[Start of Attachment]

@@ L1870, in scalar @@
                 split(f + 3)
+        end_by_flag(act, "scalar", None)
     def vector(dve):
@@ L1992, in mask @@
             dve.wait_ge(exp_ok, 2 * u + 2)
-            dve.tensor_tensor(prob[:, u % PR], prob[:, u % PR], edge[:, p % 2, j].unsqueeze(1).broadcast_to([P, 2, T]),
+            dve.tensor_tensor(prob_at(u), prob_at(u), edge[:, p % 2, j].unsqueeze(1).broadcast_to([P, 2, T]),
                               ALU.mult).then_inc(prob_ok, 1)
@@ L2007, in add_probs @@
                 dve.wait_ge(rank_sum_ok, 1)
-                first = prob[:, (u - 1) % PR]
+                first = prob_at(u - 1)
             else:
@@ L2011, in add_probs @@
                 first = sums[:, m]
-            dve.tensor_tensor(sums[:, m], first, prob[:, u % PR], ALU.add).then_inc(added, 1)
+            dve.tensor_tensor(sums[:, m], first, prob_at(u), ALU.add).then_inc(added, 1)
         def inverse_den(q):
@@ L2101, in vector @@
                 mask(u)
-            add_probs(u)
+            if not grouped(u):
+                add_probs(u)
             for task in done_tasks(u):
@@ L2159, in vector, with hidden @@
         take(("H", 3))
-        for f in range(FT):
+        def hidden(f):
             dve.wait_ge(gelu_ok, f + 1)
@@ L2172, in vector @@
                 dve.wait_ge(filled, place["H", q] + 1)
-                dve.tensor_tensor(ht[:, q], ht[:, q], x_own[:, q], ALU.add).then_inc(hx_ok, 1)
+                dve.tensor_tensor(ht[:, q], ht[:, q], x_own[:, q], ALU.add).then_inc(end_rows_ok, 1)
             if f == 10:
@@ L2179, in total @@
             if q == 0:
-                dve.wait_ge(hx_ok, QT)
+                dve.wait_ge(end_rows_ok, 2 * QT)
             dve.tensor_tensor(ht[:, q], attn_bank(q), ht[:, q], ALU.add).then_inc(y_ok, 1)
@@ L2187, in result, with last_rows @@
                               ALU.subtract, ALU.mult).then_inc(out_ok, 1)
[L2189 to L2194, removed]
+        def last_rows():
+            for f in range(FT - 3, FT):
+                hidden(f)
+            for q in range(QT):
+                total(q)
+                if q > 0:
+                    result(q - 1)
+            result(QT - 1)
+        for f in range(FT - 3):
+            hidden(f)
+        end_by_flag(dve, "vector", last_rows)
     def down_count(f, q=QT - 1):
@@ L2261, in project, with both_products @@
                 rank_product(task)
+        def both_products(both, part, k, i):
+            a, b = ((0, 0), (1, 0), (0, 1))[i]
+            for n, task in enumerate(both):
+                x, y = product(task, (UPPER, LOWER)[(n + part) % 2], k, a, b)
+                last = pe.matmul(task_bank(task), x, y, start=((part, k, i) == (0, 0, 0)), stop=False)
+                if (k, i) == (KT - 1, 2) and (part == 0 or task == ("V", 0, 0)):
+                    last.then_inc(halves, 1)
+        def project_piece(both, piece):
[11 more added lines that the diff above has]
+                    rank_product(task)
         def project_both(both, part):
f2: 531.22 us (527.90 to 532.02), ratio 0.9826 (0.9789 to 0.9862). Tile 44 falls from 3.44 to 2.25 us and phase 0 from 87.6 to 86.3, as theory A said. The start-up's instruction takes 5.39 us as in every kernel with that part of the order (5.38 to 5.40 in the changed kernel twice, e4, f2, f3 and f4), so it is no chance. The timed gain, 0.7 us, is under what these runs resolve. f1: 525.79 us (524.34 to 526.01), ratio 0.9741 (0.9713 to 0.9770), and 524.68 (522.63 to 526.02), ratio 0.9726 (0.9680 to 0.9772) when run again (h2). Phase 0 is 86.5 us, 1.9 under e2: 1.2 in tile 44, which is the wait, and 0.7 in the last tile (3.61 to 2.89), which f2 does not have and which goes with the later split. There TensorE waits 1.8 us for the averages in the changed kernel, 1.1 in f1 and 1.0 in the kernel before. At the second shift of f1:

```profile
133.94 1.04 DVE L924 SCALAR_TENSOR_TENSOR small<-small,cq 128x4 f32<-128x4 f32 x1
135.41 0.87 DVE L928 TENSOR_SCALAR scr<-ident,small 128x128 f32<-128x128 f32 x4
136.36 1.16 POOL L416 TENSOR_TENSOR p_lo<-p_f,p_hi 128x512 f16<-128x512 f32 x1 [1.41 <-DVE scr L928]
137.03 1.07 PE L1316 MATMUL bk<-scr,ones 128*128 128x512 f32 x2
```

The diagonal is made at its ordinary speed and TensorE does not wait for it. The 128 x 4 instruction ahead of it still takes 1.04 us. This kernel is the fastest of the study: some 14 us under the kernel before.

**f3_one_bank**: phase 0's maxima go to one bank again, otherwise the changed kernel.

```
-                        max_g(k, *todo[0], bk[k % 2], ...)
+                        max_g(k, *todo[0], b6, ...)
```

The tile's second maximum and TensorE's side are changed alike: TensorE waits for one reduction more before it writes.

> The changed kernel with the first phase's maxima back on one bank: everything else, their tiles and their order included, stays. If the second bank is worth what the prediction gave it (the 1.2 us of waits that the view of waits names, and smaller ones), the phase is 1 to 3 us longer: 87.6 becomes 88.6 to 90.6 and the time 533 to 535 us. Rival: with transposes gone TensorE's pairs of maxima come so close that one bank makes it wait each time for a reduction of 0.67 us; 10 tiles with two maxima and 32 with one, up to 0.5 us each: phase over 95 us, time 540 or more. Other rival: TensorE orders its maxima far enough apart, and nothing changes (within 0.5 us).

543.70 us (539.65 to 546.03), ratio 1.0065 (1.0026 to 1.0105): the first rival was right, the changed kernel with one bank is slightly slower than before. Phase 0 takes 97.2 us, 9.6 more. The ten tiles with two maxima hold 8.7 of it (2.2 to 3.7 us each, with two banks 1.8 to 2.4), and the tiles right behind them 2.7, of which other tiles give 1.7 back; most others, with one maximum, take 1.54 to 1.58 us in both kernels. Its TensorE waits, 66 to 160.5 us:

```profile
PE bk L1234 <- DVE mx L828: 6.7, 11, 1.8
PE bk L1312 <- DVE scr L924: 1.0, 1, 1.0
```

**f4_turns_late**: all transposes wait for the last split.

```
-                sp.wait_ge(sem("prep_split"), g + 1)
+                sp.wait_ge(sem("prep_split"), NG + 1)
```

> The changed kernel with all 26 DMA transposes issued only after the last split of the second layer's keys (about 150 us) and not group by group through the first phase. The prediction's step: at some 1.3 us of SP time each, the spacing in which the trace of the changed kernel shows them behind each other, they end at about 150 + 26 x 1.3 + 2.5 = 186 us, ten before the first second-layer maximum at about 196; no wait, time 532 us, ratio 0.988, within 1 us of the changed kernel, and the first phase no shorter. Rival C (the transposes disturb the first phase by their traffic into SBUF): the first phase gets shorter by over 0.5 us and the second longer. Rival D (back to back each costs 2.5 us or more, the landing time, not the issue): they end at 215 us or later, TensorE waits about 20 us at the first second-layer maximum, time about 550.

[End of Attachment]

*Description of the task*
The data above needs to be retyped in full, exactly as given.

*Your response*
@@ L1870, in scalar @@
                 split(f + 3)
+        end_by_flag(act, "scalar", None)
     def vector(dve):
@@ L1992, in mask @@
             dve.wait_ge(exp_ok, 2 * u + 2)
-            dve.tensor_tensor(prob[:, u % PR], prob[:, u % PR], edge[:, p % 2, j].unsqueeze(1).broadcast_to([P, 2, T]),
+            dve.tensor_tensor(prob_at(u), prob_at(u), edge[:, p % 2, j].unsqueeze(1).broadcast_to([P, 2, T]),
                               ALU.mult).then_inc(prob_ok, 1)
@@ L2007, in add_probs @@
                 dve.wait_ge(rank_sum_ok, 1)
-                first = prob[:, (u - 1) % PR]
+                first = prob_at(u - 1)
             else:
@@ L2011, in add_probs @@
                 first = sums[:, m]
-            dve.tensor_tensor(sums[:, m], first, prob[:, u % PR], ALU.add).then_inc(added, 1)
+            dve.tensor_tensor(sums[:, m], first, prob_at(u), ALU.add).then_inc(added, 1)
         def inverse_den(q):
@@ L2101, in vector @@
                 mask(u)
-            add_probs(u)
+            if not grouped(u):
+                add_probs(u)
             for task in done_tasks(u):
@@ L2159, in vector, with hidden @@
         take(("H", 3))
-        for f in range(FT):
+        def hidden(f):
             dve.wait_ge(gelu_ok, f + 1)
@@ L2172, in vector @@
                 dve.wait_ge(filled, place["H", q] + 1)
-                dve.tensor_tensor(ht[:, q], ht[:, q], x_own[:, q], ALU.add).then_inc(hx_ok, 1)
+                dve.tensor_tensor(ht[:, q], ht[:, q], x_own[:, q], ALU.add).then_inc(end_rows_ok, 1)
             if f == 10:
@@ L2179, in total @@
             if q == 0:
-                dve.wait_ge(hx_ok, QT)
+                dve.wait_ge(end_rows_ok, 2 * QT)
             dve.tensor_tensor(ht[:, q], attn_bank(q), ht[:, q], ALU.add).then_inc(y_ok, 1)
@@ L2187, in result, with last_rows @@
                               ALU.subtract, ALU.mult).then_inc(out_ok, 1)
[L2189 to L2194, removed]
+        def last_rows():
+            for f in range(FT - 3, FT):
+                hidden(f)
+            for q in range(QT):
+                total(q)
+                if q > 0:
+                    result(q - 1)
+            result(QT - 1)
+        for f in range(FT - 3):
+            hidden(f)
+        end_by_flag(dve, "vector", last_rows)
     def down_count(f, q=QT - 1):
@@ L2261, in project, with both_products @@
                 rank_product(task)
+        def both_products(both, part, k, i):
+            a, b = ((0, 0), (1, 0), (0, 1))[i]
+            for n, task in enumerate(both):
+                x, y = product(task, (UPPER, LOWER)[(n + part) % 2], k, a, b)
+                last = pe.matmul(task_bank(task), x, y, start=((part, k, i) == (0, 0, 0)), stop=False)
+                if (k, i) == (KT - 1, 2) and (part == 0 or task == ("V", 0, 0)):
+                    last.then_inc(halves, 1)
+        def project_piece(both, piece):
[11 more added lines that the diff above has]
+                    rank_product(task)
         def project_both(both, part):
f2: 531.22 us (527.90 to 532.02), ratio 0.9826 (0.9789 to 0.9862). Tile 44 falls from 3.44 to 2.25 us and phase 0 from 87.6 to 86.3, as theory A said. The start-up's instruction takes 5.39 us as in every kernel with that part of the order (5.38 to 5.40 in the changed kernel twice, e4, f2, f3 and f4), so it is no chance. The timed gain, 0.7 us, is under what these runs resolve. f1: 525.79 us (524.34 to 526.01), ratio 0.9741 (0.9713 to 0.9770), and 524.68 (522.63 to 526.02), ratio 0.9726 (0.9680 to 0.9772) when run again (h2). Phase 0 is 86.5 us, 1.9 under e2: 1.2 in tile 44, which is the wait, and 0.7 in the last tile (3.61 to 2.89), which f2 does not have and which goes with the later split. There TensorE waits 1.8 us for the averages in the changed kernel, 1.1 in f1 and 1.0 in the kernel before. At the second shift of f1:

```profile
133.94 1.04 DVE L924 SCALAR_TENSOR_TENSOR small<-small,cq 128x4 f32<-128x4 f32 x1
135.41 0.87 DVE L928 TENSOR_SCALAR scr<-ident,small 128x128 f32<-128x128 f32 x4
136.36 1.16 POOL L416 TENSOR_TENSOR p_lo<-p_f,p_hi 128x512 f16<-128x512 f32 x1 [1.41 <-DVE scr L928]
137.03 1.07 PE L1316 MATMUL bk<-scr,ones 128*128 128x512 f32 x2
```

The diagonal is made at its ordinary speed and TensorE does not wait for it. The 128 x 4 instruction ahead of it still takes 1.04 us. This kernel is the fastest of the study: some 14 us under the kernel before.

**f3_one_bank**: phase 0's maxima go to one bank again, otherwise the changed kernel.

```
-                        max_g(k, *todo[0], bk[k % 2], ...)
+                        max_g(k, *todo[0], b6, ...)
```

The tile's second maximum and TensorE's side are changed alike: TensorE waits for one reduction more before it writes.

> The changed kernel with the first phase's maxima back on one bank: everything else, their tiles and their order included, stays. If the second bank is worth what the prediction gave it (the 1.2 us of waits that the view of waits names, and smaller ones), the phase is 1 to 3 us longer: 87.6 becomes 88.6 to 90.6 and the time 533 to 535 us. Rival: with transposes gone TensorE's pairs of maxima come so close that one bank makes it wait each time for a reduction of 0.67 us; 10 tiles with two maxima and 32 with one, up to 0.5 us each: phase over 95 us, time 540 or more. Other rival: TensorE orders its maxima far enough apart, and nothing changes (within 0.5 us).

543.70 us (539.65 to 546.03), ratio 1.0065 (1.0026 to 1.0105): the first rival was right, the changed kernel with one bank is slightly slower than before. Phase 0 takes 97.2 us, 9.6 more. The ten tiles with two maxima hold 8.7 of it (2.2 to 3.7 us each, with two banks 1.8 to 2.4), and the tiles right behind them 2.7, of which other tiles give 1.7 back; most others, with one maximum, take 1.54 to 1.58 us in both kernels. Its TensorE waits, 66 to 160.5 us:

```profile
PE bk L1234 <- DVE mx L828: 6.7, 11, 1.8
PE bk L1312 <- DVE scr L924: 1.0, 1, 1.0
```

**f4_turns_late**: all transposes wait for the last split.

```
-                sp.wait_ge(sem("prep_split"), g + 1)
+                sp.wait_ge(sem("prep_split"), NG + 1)
```

> The changed kernel with all 26 DMA transposes issued only after the last split of the second layer's keys (about 150 us) and not group by group through the first phase. The prediction's step: at some 1.3 us of SP time each, the spacing in which the trace of the changed kernel shows them behind each other, they end at about 150 + 26 x 1.3 + 2.5 = 186 us, ten before the first second-layer maximum at about 196; no wait, time 532 us, ratio 0.988, within 1 us of the changed kernel, and the first phase no shorter. Rival C (the transposes disturb the first phase by their traffic into SBUF): the first phase gets shorter by over 0.5 us and the second longer. Rival D (back to back each costs 2.5 us or more, the landing time, not the issue): they end at 215 us or later, TensorE waits about 20 us at the first second-layer maximum, time about 550.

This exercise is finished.